───── RECORDS FOR THE EXERCISE

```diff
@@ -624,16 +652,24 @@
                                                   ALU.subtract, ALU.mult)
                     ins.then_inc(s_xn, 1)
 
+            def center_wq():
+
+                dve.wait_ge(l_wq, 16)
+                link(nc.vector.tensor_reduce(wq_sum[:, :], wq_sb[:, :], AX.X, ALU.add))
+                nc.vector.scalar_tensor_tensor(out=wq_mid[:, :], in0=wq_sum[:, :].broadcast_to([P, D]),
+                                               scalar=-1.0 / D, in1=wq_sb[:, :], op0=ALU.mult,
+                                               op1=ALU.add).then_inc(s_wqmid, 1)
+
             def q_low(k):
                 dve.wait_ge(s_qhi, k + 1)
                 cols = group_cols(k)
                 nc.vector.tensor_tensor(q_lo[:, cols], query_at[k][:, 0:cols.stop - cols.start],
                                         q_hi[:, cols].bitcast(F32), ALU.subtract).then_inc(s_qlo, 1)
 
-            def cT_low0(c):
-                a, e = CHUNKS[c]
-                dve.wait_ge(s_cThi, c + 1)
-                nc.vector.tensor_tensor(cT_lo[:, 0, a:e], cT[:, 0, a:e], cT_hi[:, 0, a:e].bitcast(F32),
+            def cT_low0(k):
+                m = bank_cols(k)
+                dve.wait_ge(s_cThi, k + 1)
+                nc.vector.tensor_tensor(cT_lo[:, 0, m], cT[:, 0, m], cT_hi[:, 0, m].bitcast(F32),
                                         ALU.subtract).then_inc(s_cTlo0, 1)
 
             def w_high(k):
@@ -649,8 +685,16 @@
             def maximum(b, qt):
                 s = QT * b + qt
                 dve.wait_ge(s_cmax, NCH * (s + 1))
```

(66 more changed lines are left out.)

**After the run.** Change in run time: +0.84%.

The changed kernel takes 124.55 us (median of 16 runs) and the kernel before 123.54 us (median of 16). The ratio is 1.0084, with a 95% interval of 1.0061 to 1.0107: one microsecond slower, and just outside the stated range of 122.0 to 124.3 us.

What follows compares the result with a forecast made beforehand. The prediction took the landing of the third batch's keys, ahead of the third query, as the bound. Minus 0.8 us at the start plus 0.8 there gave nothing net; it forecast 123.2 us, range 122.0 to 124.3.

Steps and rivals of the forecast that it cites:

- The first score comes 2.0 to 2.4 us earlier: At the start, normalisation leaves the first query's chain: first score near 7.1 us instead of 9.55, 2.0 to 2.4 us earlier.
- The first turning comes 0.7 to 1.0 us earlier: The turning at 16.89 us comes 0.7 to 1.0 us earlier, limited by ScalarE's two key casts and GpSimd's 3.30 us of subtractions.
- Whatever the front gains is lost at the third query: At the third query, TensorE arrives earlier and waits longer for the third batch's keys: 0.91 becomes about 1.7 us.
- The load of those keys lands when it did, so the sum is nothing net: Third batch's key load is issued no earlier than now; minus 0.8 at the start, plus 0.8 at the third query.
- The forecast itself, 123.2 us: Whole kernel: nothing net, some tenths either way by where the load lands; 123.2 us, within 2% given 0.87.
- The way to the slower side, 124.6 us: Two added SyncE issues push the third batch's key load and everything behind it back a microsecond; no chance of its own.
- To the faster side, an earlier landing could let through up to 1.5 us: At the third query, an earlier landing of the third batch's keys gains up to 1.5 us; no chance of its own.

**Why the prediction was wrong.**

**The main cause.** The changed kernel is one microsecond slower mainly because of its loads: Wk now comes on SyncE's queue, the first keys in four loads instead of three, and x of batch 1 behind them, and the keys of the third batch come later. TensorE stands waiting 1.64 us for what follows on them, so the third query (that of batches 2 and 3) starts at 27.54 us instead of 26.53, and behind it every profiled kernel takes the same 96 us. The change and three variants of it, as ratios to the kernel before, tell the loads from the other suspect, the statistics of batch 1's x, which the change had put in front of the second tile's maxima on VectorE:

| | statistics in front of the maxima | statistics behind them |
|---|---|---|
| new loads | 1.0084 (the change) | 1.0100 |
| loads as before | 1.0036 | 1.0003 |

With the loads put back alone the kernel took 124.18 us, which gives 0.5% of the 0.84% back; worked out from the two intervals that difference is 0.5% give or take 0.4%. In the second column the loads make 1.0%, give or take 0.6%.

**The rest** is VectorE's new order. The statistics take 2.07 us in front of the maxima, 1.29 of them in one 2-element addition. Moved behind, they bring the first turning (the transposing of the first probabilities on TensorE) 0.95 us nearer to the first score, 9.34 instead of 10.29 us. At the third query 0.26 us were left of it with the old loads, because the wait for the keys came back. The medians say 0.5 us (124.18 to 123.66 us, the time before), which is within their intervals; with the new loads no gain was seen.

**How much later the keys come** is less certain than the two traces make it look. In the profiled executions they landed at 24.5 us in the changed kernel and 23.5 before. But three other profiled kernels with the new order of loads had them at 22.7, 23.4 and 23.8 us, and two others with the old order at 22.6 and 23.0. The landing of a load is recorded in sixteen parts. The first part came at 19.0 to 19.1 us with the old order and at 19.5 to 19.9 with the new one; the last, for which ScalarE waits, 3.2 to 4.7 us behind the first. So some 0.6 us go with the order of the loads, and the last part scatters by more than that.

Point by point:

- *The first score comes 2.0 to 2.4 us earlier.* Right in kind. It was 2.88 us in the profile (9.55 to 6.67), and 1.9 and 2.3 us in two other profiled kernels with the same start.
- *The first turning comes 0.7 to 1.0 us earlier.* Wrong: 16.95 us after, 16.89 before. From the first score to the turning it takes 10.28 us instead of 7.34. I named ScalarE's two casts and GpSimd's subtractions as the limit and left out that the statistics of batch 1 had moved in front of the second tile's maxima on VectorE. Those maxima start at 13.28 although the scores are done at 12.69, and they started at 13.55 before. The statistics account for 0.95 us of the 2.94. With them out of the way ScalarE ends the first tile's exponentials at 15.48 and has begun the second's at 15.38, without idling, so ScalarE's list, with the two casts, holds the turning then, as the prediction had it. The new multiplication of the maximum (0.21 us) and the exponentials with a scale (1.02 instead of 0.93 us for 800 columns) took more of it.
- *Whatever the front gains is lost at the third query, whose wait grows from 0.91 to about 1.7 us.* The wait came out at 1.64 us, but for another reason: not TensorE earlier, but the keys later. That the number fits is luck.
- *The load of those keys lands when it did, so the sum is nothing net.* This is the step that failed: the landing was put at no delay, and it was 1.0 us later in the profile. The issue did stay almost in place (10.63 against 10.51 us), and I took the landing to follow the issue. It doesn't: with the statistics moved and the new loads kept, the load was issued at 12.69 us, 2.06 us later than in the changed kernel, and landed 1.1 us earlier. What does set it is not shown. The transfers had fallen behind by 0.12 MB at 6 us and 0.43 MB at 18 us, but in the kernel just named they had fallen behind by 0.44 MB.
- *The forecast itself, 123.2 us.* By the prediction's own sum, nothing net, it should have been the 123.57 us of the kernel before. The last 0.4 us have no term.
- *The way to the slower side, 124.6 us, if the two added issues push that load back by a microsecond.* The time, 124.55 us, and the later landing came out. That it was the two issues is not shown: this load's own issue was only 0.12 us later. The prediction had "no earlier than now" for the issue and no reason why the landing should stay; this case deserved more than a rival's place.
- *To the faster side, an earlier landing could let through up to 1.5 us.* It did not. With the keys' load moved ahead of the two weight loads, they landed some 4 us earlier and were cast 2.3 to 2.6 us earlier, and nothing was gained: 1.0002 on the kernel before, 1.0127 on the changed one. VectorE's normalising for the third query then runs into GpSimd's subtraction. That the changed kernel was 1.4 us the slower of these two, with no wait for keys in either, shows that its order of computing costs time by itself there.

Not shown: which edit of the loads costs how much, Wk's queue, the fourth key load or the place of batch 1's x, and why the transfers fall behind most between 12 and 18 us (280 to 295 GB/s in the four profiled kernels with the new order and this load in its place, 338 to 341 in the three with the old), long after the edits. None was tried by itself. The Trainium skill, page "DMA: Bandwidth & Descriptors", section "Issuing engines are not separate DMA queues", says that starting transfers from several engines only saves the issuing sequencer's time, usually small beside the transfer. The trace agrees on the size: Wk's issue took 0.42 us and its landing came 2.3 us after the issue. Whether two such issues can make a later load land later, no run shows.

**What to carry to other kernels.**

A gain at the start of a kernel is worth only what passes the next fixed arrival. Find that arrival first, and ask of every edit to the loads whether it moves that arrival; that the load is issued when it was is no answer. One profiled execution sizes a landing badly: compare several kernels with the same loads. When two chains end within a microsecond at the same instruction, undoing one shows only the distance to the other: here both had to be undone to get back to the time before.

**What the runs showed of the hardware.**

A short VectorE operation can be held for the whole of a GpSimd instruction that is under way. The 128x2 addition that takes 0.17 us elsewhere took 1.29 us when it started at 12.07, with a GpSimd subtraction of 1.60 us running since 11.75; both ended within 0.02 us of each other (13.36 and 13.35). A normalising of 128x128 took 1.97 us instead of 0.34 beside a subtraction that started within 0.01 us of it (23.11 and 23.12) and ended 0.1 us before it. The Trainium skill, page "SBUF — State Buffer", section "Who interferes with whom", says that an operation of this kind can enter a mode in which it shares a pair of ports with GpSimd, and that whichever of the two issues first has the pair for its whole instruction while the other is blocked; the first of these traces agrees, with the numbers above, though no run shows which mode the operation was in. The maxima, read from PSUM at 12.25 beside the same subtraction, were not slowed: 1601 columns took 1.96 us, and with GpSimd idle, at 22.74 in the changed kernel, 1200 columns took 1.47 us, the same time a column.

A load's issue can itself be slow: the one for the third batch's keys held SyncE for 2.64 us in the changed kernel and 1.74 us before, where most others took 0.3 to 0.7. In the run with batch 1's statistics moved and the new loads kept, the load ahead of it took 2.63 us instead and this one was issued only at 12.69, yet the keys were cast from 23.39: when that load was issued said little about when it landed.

──────────

Would you copy out exactly the lines above that start at the one containing "change) | 1.0100 |" and end at the one containing "With the loads", inclusive?

### RESPONSE AREA
| new loads | 1.0084 (the change) | 1.0100 |
| loads as before | 1.0036 | 1.0003 |

With the loads put back alone the kernel took 124.18 us, which gives 0.5% of the 0.84% back; worked out from the two intervals that difference is 0.5% give or take 0.4%. In the second column the loads make 1.0%, give or take 0.6%.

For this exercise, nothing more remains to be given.